November 29, 1990|DOUG LIST

In the aftermath of the explosion of punk music and its accompanying lifestyle in the mid-70s to early 1980s, Hollywood began cranking out teen movies like never before. Yet there is no real correlation to be made between the two movements since filmmakers all but ignored the punk phenomenon and the culture it molded. But far from the safe world of suburban high schools and Hollywood, independent filmmaker Susan Seidelman created Wren, a hyper, just-out-of-high-school Jersey girl, trying to be a part of the New York punk scene in the 1982 film "Smithereens."

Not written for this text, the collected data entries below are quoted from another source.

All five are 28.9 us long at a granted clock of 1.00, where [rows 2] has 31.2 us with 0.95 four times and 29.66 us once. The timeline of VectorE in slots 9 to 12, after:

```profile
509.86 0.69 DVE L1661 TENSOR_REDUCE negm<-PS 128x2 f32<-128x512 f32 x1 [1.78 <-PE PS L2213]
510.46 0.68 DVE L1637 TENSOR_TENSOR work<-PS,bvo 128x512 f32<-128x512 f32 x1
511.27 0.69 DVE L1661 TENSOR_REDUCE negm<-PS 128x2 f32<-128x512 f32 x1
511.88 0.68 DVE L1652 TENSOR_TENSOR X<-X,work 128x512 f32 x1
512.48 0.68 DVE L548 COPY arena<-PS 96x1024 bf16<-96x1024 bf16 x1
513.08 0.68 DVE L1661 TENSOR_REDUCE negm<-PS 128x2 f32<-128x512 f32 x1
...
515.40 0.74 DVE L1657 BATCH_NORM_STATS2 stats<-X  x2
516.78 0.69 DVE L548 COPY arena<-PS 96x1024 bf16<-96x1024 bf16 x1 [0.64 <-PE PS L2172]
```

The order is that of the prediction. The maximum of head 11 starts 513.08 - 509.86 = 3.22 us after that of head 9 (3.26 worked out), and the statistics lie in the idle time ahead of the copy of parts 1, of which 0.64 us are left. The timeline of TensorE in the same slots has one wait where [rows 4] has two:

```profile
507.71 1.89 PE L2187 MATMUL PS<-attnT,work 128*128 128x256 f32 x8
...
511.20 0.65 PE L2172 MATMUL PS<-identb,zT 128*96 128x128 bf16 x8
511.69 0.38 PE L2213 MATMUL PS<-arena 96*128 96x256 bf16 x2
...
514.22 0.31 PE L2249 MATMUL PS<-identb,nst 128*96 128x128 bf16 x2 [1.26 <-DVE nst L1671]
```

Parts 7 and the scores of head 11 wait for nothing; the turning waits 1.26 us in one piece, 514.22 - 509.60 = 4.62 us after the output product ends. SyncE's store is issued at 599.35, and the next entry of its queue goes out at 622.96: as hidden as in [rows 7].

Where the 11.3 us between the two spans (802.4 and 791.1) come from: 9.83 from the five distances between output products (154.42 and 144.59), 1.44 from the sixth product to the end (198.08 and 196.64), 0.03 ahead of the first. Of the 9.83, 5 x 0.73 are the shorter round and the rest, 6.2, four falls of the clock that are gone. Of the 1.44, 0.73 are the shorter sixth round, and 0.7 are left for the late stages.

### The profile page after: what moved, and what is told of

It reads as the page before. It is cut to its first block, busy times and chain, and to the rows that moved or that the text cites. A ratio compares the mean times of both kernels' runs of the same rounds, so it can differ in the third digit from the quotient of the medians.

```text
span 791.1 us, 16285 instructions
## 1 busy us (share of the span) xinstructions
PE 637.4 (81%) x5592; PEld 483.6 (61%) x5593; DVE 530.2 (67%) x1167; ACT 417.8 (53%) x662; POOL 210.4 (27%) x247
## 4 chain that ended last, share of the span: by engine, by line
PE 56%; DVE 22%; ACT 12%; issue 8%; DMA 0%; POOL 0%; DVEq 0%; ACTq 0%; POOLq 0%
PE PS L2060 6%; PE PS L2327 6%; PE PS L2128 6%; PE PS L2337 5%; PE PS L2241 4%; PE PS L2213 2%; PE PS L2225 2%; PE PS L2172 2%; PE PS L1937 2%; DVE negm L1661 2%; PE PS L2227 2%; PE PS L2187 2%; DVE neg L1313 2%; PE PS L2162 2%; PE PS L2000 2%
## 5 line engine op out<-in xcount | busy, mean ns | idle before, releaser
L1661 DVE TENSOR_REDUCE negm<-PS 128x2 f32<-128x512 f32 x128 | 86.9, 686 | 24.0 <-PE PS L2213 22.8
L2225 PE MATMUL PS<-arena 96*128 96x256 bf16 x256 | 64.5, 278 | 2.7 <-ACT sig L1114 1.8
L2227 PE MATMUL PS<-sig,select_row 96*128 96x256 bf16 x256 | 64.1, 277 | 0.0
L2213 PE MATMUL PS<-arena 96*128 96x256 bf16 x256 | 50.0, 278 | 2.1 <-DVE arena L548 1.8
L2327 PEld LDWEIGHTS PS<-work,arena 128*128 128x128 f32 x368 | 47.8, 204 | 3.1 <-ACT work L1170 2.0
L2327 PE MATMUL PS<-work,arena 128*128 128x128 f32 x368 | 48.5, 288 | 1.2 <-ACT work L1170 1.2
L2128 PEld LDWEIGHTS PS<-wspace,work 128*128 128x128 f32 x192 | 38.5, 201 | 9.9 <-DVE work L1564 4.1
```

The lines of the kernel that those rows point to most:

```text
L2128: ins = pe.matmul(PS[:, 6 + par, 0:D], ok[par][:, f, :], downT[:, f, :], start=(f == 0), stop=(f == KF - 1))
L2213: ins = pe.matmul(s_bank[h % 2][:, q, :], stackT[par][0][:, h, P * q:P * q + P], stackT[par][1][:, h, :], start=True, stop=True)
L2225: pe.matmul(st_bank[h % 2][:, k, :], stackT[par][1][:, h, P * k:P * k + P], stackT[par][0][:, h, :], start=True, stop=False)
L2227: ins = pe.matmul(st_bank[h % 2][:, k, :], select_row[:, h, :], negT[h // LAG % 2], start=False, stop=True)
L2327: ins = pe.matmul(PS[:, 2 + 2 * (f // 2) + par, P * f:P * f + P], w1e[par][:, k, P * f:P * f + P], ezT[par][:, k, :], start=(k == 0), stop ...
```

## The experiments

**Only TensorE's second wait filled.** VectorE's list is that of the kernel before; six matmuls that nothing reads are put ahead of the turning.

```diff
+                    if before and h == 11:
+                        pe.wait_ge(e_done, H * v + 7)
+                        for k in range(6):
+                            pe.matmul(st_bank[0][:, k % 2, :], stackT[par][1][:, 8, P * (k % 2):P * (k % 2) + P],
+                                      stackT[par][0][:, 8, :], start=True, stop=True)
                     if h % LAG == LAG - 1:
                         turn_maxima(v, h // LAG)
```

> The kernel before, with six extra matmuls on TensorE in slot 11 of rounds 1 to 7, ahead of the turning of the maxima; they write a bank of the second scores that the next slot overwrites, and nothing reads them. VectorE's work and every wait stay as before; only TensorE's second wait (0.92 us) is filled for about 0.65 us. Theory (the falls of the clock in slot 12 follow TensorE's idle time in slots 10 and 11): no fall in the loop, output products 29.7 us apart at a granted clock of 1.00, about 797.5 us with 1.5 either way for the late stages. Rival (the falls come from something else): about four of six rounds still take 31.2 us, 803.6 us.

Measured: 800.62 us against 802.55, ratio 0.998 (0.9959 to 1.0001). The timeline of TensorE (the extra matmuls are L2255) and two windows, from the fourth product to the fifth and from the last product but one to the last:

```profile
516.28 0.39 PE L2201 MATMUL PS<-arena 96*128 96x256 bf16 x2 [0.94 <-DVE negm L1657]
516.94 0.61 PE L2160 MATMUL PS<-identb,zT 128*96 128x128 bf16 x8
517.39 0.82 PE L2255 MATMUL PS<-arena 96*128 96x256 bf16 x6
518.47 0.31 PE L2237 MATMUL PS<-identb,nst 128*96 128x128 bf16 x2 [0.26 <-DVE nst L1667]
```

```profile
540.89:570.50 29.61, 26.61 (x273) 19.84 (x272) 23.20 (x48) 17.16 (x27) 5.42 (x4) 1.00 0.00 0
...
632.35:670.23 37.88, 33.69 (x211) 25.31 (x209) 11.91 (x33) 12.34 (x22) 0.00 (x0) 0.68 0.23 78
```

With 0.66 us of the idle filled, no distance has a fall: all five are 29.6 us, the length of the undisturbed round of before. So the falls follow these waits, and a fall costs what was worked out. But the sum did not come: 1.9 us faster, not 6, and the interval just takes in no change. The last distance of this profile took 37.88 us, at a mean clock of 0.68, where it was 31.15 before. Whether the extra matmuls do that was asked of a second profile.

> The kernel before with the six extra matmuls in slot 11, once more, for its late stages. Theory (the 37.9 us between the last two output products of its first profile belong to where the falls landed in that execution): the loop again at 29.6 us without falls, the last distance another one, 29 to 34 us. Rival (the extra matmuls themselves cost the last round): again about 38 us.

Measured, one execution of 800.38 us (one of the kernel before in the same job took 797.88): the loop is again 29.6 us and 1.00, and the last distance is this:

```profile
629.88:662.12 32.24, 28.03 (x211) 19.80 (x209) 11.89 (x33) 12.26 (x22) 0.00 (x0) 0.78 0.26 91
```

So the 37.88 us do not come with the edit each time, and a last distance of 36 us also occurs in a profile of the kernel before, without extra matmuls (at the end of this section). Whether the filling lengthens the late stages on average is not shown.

In the spirit of the punk movement that inspired it, the film spews raw spontaneity, stars a mostly non-professional cast and looks like it was made for a few thousand dollars. And, singer-songwriter Richard Hell, co-founder of the seminal punk band Television, is cast as a punker whom Wren tries to latch on to. In the film, his band is called Smithereens, a name used later in the 1980s by a real-life pop band.

But it is Wren's nervy determination to have her 15 minutes of fame that drives "Smithereens." In the opening scene, this skinny girl wearing a hip-hugging miniskirt and silver high heels steals a pair of sunglasses right out of the hand of a woman. Wren, played by Susan Berman, meets Paul, a strait-laced Midwestern guy, while posting Xeroxed pictures of herself on the subway and meets punker Eric, played by Hell, while on a date with Paul.

To Paul, her irresponsibility is exotic, but to everyone else, she's just a pain. But she doesn't seem to notice as she dreams of managing a punk band and moving to Los Angeles where she wants to "be in a swimming pool, eating tacos and signing autographs." Berman, who has appeared in only one film since (Seidelman's "Making Mr. Right"), creates a fascinating girl-woman, amoral and innocent, a perpetual outsider who thinks she is an insider and seemingly doomed by her personality. But Seidelman doesn't turn this pitiful girl's life into a maudlin TV Movie of the Week; it's fun and funny, and the studied seriousness of punk is given a ribbing.

Three years later, Seidelman used the same milieu in her big-budget commercial hit "Desperately Seeking Susan." But "Smithereens" is the rough, home-movie version--the real thing.

"Smithereens" (1982), directed by Susan Seidelman. 90 minutes. No rating.

"Moonlighting" (1982), directed by Jerzy Skolimowski. 97 minutes. Rated PG. An unforgettable story of four Polish construction workers sent to London to renovate the foreign getaway of their wealthy boss. It's comical, touching, newsy and political, a heartfelt tale of workingmen's values and Western consumerism.

"Smile" (1975), directed by Michael Ritchie. 113 minutes. Rated PG. A Michael Ritchie film about America's unbending faith in traditions and pageantry, no matter how tarnished.